Katie and Tommy at the drive-in movie

Parked in the very last row.

They're too busy holdin' on to one another

To even care about the show.

Later on, outside the Tastee Freeze

Tommy slips somethin' on her hand

He says, my high school ring will have to do

'Till I can buy a wedding band

Jack was leaving for the Academy not long after their senior prom. After the two had danced all night long Jack had pulled a ring on a chain out of his pocket.

Sara had looked at the gold band in awe. It had been his father's before he had passed away just after Jack's sixteenth birthday. His mother had given it to her son in hopes that he would wear it some day when he found someone he loved.

Jack looked down blushing and shy. He knew Sara realized the significance of the ring. "Look, I just wanted to say that I'm going to the academy, and I don't want to get married until after I graduate, but I wanted to give you this. This way in a few years, maybe you could give it back and we could, you know…Get married."

Sara beamed. "I'll wear it until you come back for it." She threw her arms around his broad shoulders.

"Umm could you not tell your dad. I think he might kill me." Jack smiled sheepishly.

"Sure, because he'd probably kill me too." She smiled. The one Jack was sure was just for him.

Jack twisted the gold band that rested in it's customary position on the ring finger of his left hand. Sara had dutifully worn it around her neck for four years. As soon as he graduated the academy they had officially become engaged and married only a few months after that.

Jack sighed. Sara had been in his life since he was ten years old and had moved to the area outside the windy city. What was he going to do without her?

Her daddy's waitin' up 'till half past twelve

When they come sneakin' up the walk.

He says, young lady, get on up to your room

While me and junior have a talk

Mama breaks in, says, don't lose your temper

It wasn't very long ago

When your yourself was just a hayseed plow boy

Who didn't have a row to hoe

They were sure that he wouldn't hear them. Unfortunately it wasn't to be. As the pair of young teens came in the back door hand in hand, late, her father stopped them.

She had tried to argue their point. They were almost adults now Jack was already eighteen and she wasn't far behind. But he had sent her up to her room and left Jack in the family room with her father. The young suitor was quaking in his boots.

The man had sat Jack down and lit into him for brining his daughter home past one in the morning, and didn't he realize that it wasn't proper for a young boy to do that.

Sitting in the car Jack smiled at that memory. It had been one of the few times he had well and truly been scared shitless. Sara's dad had seen the ring and demanded to know his intention. To which Jack had bluntly said he wanted to marry her and was promptly thrown out of the house.

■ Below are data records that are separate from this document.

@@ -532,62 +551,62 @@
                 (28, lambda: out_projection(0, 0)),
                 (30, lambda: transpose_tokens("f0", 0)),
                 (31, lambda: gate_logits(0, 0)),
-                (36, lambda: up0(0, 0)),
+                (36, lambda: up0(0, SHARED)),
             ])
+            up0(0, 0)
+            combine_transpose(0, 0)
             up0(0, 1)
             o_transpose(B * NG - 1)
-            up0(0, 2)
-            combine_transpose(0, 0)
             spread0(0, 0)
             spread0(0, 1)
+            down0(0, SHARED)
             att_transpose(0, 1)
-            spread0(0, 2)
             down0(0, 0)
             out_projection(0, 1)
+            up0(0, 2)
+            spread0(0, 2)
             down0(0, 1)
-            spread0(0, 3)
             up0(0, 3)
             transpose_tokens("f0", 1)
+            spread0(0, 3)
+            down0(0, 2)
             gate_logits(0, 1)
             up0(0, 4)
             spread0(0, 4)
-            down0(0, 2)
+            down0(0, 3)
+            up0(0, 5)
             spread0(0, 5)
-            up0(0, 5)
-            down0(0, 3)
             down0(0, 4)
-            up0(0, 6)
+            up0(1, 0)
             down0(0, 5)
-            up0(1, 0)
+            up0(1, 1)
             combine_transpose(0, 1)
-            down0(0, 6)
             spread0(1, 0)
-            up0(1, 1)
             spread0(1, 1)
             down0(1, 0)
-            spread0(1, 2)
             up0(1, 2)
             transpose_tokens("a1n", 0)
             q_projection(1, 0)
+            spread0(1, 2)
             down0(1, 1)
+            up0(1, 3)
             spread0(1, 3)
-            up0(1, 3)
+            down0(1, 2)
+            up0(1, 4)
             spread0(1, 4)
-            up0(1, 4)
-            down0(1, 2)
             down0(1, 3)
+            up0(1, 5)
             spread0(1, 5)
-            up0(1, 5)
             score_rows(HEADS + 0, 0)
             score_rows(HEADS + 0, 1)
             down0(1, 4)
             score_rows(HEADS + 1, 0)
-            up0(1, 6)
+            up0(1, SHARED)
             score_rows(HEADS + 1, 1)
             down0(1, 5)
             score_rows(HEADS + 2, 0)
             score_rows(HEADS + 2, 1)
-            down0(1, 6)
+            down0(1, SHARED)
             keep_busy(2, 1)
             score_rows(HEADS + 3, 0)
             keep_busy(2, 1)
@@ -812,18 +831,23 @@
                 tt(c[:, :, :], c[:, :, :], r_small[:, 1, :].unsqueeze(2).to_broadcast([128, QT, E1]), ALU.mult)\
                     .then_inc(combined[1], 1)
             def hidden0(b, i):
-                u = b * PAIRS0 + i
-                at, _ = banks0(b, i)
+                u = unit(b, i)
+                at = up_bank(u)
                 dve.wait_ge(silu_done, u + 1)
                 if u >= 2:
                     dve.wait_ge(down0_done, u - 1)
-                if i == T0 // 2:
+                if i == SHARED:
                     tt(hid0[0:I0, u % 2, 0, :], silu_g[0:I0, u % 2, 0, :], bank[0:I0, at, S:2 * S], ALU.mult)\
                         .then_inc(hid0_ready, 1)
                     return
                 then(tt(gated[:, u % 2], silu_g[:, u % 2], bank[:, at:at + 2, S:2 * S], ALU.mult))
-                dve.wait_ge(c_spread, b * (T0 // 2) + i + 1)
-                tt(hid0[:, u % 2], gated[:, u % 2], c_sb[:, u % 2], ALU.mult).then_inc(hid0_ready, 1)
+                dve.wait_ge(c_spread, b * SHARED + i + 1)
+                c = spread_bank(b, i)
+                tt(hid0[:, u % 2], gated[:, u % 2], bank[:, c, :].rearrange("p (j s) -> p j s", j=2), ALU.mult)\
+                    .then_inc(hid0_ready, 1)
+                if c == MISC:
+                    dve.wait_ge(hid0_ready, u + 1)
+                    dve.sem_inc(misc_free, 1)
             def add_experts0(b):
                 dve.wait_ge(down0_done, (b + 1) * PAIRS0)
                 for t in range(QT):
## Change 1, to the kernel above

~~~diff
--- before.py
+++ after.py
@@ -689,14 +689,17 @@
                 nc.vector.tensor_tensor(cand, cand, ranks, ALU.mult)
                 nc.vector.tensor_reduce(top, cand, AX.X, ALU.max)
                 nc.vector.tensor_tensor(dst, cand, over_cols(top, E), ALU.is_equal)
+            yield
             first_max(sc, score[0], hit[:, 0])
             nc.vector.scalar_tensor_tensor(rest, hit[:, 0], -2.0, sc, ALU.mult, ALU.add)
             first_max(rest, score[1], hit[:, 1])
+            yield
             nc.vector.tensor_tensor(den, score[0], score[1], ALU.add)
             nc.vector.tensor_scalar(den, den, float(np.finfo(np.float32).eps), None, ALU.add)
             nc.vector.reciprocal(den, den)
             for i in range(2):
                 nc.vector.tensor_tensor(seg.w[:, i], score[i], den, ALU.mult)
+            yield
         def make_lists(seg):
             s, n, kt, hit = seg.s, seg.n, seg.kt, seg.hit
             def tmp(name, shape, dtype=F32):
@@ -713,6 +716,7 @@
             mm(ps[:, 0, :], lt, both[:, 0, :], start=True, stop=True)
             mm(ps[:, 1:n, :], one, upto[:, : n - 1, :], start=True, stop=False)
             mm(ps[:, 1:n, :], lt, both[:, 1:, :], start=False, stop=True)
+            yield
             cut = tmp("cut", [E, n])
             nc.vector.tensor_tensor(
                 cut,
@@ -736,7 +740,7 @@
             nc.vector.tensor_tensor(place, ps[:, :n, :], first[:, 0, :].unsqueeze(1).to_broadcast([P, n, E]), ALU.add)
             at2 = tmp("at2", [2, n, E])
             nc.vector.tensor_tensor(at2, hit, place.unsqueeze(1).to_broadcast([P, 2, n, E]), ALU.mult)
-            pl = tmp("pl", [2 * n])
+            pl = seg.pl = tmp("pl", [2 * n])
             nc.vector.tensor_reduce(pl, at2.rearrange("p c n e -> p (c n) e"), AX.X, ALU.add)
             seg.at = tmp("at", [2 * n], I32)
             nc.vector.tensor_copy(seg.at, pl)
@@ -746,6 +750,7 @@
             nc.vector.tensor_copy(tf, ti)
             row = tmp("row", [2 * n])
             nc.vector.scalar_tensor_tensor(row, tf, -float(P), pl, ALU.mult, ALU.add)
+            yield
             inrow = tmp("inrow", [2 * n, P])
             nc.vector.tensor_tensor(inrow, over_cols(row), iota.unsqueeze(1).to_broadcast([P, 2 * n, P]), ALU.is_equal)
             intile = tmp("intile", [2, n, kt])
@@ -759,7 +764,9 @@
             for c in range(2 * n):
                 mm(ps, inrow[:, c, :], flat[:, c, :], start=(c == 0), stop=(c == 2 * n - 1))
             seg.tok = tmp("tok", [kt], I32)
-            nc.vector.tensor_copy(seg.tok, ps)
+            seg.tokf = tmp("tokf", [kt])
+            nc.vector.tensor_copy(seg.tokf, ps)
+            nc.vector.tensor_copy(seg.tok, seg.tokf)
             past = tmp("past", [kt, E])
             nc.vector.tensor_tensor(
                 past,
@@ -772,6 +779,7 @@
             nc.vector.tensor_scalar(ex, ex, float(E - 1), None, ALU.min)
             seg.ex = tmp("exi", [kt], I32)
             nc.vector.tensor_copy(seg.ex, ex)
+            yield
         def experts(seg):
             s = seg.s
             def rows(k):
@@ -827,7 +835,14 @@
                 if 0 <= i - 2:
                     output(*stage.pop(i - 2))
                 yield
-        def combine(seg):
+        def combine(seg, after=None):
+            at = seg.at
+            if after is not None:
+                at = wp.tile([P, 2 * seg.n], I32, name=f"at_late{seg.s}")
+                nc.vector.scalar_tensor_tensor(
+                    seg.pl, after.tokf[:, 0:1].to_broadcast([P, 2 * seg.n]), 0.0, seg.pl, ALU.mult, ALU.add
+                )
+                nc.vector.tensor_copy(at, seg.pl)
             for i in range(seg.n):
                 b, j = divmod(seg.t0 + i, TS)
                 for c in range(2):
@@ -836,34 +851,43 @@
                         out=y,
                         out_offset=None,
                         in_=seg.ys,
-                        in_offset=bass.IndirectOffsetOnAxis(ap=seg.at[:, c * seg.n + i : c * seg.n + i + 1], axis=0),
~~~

Fortunately Sara had managed to talk some sense into her father and he didn't kill Jack at Church when he saw him the following Sunday but had rather sent obviously hostile looks the young man's way.

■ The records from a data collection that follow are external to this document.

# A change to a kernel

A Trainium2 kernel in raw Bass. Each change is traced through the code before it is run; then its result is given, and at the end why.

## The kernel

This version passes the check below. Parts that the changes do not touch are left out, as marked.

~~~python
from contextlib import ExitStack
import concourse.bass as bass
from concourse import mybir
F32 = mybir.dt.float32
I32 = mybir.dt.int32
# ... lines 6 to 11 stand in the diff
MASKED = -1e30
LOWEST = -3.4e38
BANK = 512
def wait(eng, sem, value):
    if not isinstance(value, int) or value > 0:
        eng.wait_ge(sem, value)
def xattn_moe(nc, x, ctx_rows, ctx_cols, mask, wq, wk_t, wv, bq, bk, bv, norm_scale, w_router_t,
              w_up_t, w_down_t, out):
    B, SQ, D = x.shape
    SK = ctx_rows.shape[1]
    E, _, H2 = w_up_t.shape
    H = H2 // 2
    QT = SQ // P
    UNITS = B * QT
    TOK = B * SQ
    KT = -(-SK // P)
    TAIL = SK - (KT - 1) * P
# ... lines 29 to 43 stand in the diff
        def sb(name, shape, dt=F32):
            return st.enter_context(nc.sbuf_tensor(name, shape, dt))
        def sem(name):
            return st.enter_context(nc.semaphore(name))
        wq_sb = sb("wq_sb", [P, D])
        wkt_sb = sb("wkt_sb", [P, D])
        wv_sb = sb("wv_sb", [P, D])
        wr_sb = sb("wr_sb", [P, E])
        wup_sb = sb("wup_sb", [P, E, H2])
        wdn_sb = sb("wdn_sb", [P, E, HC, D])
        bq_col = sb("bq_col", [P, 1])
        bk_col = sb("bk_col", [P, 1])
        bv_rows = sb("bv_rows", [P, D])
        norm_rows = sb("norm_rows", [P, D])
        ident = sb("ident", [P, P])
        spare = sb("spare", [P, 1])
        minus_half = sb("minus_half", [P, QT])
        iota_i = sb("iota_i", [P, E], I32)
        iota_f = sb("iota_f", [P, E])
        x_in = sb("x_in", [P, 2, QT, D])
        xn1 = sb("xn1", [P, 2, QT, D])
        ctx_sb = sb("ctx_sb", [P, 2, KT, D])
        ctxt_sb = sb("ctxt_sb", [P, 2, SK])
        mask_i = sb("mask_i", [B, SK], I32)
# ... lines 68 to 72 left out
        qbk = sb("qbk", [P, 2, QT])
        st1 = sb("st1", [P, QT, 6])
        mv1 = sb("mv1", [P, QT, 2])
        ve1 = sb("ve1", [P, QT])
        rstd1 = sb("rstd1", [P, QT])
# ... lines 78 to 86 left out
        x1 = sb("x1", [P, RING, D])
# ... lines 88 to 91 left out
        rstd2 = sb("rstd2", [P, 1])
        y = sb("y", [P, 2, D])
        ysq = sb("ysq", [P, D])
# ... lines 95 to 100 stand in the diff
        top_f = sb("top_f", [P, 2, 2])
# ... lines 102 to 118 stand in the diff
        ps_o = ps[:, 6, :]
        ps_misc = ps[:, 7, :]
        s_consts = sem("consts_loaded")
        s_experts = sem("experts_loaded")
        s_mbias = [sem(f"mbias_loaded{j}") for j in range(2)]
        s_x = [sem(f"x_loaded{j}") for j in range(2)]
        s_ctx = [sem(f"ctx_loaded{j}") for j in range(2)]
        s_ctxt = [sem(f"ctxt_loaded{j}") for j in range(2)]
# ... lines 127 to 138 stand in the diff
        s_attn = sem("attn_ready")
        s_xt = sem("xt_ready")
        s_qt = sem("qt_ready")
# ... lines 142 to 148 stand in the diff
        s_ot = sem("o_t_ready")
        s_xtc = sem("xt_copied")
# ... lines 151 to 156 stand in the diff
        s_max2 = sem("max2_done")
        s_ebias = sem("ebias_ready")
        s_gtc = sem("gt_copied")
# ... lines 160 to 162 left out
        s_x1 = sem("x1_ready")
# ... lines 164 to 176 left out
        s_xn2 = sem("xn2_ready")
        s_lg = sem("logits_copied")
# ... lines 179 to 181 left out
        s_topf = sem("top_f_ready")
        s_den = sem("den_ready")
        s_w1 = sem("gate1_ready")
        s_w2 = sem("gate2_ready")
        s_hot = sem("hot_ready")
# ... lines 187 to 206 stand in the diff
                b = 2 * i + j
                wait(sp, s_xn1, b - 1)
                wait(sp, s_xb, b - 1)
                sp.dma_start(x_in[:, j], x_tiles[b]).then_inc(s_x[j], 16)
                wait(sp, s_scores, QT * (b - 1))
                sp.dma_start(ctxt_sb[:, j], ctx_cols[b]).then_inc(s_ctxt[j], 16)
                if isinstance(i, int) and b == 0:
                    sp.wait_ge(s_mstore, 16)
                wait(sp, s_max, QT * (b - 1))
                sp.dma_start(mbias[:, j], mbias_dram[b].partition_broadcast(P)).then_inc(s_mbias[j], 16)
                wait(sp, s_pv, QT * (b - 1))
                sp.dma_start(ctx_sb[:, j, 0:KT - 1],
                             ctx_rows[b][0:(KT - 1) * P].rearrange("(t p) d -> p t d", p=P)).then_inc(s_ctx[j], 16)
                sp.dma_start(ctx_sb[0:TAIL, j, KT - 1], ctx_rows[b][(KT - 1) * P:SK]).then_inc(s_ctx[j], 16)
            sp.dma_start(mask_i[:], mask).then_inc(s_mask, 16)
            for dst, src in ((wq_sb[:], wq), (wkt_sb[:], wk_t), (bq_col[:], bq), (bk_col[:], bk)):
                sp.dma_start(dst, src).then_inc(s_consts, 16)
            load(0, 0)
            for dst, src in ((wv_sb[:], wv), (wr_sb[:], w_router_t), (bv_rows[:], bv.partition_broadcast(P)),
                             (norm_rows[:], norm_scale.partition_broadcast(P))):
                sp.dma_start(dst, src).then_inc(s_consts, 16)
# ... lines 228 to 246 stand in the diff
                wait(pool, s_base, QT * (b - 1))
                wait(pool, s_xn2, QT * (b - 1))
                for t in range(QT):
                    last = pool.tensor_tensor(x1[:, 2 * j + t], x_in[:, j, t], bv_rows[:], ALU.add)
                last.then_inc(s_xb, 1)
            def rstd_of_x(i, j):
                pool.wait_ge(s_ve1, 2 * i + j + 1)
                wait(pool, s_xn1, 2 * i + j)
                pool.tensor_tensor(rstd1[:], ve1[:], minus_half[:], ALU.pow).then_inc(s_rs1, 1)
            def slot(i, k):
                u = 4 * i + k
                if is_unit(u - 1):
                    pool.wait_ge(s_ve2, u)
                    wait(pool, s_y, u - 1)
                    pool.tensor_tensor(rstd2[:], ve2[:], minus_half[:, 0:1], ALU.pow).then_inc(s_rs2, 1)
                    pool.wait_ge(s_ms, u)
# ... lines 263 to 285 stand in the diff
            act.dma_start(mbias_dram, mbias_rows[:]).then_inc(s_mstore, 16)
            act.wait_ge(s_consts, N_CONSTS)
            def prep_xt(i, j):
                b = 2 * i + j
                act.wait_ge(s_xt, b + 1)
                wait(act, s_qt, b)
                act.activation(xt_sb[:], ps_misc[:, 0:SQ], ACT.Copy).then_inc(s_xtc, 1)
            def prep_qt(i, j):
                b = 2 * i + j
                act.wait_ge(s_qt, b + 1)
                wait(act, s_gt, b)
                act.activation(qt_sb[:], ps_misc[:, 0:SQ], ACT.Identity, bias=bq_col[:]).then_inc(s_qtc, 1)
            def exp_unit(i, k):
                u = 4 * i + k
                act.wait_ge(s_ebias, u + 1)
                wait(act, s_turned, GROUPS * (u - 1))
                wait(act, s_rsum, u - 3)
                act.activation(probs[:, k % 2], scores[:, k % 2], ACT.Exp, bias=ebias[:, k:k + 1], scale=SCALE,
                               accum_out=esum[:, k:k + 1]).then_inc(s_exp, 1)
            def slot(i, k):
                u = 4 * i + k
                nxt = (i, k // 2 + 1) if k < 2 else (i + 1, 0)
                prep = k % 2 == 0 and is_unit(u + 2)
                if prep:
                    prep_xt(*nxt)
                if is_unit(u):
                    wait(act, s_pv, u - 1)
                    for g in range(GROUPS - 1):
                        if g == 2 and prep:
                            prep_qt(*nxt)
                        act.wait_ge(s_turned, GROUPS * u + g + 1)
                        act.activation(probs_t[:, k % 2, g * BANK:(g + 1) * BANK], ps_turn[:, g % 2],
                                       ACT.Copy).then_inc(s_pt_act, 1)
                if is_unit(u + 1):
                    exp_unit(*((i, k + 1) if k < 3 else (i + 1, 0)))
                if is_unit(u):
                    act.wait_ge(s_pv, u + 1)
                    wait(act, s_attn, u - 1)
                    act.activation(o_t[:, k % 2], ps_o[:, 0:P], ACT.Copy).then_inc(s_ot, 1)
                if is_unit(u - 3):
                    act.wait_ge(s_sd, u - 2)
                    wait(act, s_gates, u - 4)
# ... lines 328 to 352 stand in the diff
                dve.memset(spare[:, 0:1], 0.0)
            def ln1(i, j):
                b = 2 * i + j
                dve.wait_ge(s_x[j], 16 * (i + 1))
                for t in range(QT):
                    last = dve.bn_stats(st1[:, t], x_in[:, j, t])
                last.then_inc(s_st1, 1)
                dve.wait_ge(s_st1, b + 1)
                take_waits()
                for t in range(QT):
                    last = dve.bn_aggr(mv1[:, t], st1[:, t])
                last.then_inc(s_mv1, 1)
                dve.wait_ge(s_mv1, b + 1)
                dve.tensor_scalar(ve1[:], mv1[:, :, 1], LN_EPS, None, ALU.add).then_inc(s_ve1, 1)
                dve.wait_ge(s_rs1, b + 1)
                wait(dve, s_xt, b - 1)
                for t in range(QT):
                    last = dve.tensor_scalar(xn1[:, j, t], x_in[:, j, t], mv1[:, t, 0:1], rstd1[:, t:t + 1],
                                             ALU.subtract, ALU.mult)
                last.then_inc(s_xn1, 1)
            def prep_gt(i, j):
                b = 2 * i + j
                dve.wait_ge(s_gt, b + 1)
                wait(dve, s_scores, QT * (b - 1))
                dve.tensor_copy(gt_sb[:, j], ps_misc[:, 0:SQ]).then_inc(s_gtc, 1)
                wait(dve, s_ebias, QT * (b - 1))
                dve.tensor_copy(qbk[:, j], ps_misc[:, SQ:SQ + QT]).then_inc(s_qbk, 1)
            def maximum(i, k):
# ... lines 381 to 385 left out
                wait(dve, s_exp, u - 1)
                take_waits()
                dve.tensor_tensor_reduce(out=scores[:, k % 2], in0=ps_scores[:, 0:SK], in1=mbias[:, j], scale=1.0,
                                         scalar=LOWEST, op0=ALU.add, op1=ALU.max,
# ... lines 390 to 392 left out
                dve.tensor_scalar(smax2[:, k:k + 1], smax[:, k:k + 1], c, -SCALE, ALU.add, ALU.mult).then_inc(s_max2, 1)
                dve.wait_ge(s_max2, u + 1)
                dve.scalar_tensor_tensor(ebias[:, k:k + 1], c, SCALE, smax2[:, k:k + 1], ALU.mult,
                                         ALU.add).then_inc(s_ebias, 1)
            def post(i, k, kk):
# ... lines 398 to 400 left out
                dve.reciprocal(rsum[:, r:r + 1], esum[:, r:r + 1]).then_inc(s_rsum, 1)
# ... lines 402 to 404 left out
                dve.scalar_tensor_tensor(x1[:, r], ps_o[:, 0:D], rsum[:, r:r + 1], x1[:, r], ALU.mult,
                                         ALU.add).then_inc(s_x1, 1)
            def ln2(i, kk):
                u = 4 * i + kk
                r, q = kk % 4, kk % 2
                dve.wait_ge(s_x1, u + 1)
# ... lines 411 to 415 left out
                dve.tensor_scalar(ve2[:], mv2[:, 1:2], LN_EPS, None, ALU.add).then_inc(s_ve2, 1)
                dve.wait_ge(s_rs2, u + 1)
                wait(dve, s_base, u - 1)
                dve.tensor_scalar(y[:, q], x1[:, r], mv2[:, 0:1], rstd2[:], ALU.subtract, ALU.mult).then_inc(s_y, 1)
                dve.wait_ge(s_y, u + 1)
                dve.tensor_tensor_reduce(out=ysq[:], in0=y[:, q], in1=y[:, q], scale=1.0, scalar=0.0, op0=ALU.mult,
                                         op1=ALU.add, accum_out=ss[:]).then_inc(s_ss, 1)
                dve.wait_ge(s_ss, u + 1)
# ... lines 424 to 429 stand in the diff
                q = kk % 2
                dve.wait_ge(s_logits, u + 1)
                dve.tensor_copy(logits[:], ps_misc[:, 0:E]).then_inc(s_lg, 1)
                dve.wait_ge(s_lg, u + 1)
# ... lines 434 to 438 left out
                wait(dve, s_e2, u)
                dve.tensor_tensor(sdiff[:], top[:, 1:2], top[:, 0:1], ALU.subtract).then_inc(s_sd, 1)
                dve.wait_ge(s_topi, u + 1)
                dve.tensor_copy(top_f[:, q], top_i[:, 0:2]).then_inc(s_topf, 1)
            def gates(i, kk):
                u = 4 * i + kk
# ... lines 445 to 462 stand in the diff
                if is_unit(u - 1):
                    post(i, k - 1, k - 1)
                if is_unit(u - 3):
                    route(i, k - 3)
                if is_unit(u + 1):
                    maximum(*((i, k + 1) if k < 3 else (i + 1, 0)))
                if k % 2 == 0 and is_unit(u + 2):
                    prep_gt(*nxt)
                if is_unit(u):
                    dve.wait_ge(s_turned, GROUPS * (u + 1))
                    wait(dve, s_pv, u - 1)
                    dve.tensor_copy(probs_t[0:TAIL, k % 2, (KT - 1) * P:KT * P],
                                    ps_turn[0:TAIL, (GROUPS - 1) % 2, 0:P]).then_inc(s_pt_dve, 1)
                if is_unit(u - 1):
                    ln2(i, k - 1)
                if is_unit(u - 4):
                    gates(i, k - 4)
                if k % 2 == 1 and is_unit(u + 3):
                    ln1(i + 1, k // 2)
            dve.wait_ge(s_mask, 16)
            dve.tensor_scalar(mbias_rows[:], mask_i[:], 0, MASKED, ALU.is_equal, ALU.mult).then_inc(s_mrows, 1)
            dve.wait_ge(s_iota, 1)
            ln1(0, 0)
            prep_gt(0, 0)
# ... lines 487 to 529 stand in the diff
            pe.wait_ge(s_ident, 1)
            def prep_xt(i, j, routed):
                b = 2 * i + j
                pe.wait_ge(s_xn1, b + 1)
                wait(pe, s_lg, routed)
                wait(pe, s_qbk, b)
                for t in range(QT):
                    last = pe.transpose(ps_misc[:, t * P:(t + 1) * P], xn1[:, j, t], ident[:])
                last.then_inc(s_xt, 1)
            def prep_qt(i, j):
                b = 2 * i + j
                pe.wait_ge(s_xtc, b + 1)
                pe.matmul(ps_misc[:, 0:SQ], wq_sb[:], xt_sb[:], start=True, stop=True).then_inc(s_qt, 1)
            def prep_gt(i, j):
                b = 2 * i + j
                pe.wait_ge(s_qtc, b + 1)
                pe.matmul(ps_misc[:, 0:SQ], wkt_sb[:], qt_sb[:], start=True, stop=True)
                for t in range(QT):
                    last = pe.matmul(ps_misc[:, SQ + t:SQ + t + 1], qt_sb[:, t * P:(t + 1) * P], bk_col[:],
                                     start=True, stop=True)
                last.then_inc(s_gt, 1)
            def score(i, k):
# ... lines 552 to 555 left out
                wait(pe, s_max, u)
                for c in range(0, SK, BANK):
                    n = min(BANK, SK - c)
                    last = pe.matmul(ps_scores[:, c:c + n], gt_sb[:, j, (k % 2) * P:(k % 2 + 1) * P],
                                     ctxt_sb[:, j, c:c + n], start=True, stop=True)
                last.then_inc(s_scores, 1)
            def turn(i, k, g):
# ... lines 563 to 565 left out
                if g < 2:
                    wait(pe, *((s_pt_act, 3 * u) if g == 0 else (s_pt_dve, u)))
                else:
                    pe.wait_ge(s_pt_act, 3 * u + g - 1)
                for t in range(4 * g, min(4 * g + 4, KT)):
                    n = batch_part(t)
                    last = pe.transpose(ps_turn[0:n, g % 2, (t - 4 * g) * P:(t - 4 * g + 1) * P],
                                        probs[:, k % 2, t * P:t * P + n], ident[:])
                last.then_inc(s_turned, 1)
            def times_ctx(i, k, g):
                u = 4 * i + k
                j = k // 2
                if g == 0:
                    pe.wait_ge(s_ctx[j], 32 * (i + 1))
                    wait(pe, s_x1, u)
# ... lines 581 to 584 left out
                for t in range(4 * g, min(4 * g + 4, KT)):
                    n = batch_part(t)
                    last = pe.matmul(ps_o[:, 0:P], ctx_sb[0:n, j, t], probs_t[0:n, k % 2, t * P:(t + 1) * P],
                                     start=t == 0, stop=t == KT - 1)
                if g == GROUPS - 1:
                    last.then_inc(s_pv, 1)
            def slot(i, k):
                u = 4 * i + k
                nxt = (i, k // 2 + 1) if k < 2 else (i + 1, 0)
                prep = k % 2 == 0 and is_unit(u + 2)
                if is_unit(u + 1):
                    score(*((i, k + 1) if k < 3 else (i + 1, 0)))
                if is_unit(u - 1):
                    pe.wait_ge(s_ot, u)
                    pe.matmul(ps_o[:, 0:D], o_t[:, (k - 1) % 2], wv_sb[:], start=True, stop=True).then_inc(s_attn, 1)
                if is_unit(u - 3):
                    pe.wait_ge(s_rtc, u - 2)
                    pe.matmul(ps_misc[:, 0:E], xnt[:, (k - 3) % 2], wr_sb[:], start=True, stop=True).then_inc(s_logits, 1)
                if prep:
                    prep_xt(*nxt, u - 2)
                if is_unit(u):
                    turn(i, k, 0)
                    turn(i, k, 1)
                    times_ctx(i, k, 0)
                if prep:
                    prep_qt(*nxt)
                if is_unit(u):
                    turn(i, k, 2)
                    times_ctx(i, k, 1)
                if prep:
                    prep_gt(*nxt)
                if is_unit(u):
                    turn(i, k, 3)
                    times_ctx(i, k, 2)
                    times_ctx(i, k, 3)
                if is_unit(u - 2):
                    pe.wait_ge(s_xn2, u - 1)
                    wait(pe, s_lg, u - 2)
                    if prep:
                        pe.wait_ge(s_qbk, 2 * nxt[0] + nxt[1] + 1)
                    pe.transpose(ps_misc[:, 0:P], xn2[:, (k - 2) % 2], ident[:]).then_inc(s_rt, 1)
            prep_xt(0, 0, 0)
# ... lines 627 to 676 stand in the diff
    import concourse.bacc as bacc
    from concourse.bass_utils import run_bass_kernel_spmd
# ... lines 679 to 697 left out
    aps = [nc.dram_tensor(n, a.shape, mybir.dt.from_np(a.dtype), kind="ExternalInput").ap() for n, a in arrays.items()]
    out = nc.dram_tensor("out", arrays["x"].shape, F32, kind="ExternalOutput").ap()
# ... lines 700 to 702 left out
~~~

Jack listened as the song came to a close.

My daddy said

You wasn't worth a lick

When it came to brains

You got the short end of the stick

But he was wrong

And, honey, you are, too

Katie looks at Tommy

Like I still look at you

She's in love with the boy

What's meant to be will always find a way

She's gonna marry that boy some day

It wasn't until four years after that when Jack had graduated the Academy that Sara's father had grudgingly given Jack permission to marry Sara as well as a mumbled "I'm glad you made something of yourself, because heavens knows I don't know what she saw in you."

Leading up to the wedding Jack had slowly but surely won over the man's respect if not his approval that his baby girl was getting married and leaving.

It had been inevitable. They had known each other and been nearly inseparable for twelve years. They had married and had some great times. They had had Charlie, and despite the way Jack ached at the thought of his son he wouldn't have traded being a father for anything.

But Charlie had died, and now Sara was gone too.

Jack sighed again as he pulled into a grubby motel and asked for a room. Tomorrow he would go looking for someplace to live. Maybe a fixer-upper now that he had retired he was sure to have plenty of time on his hands.

Maybe he reflected his happiness wasn't meant to be.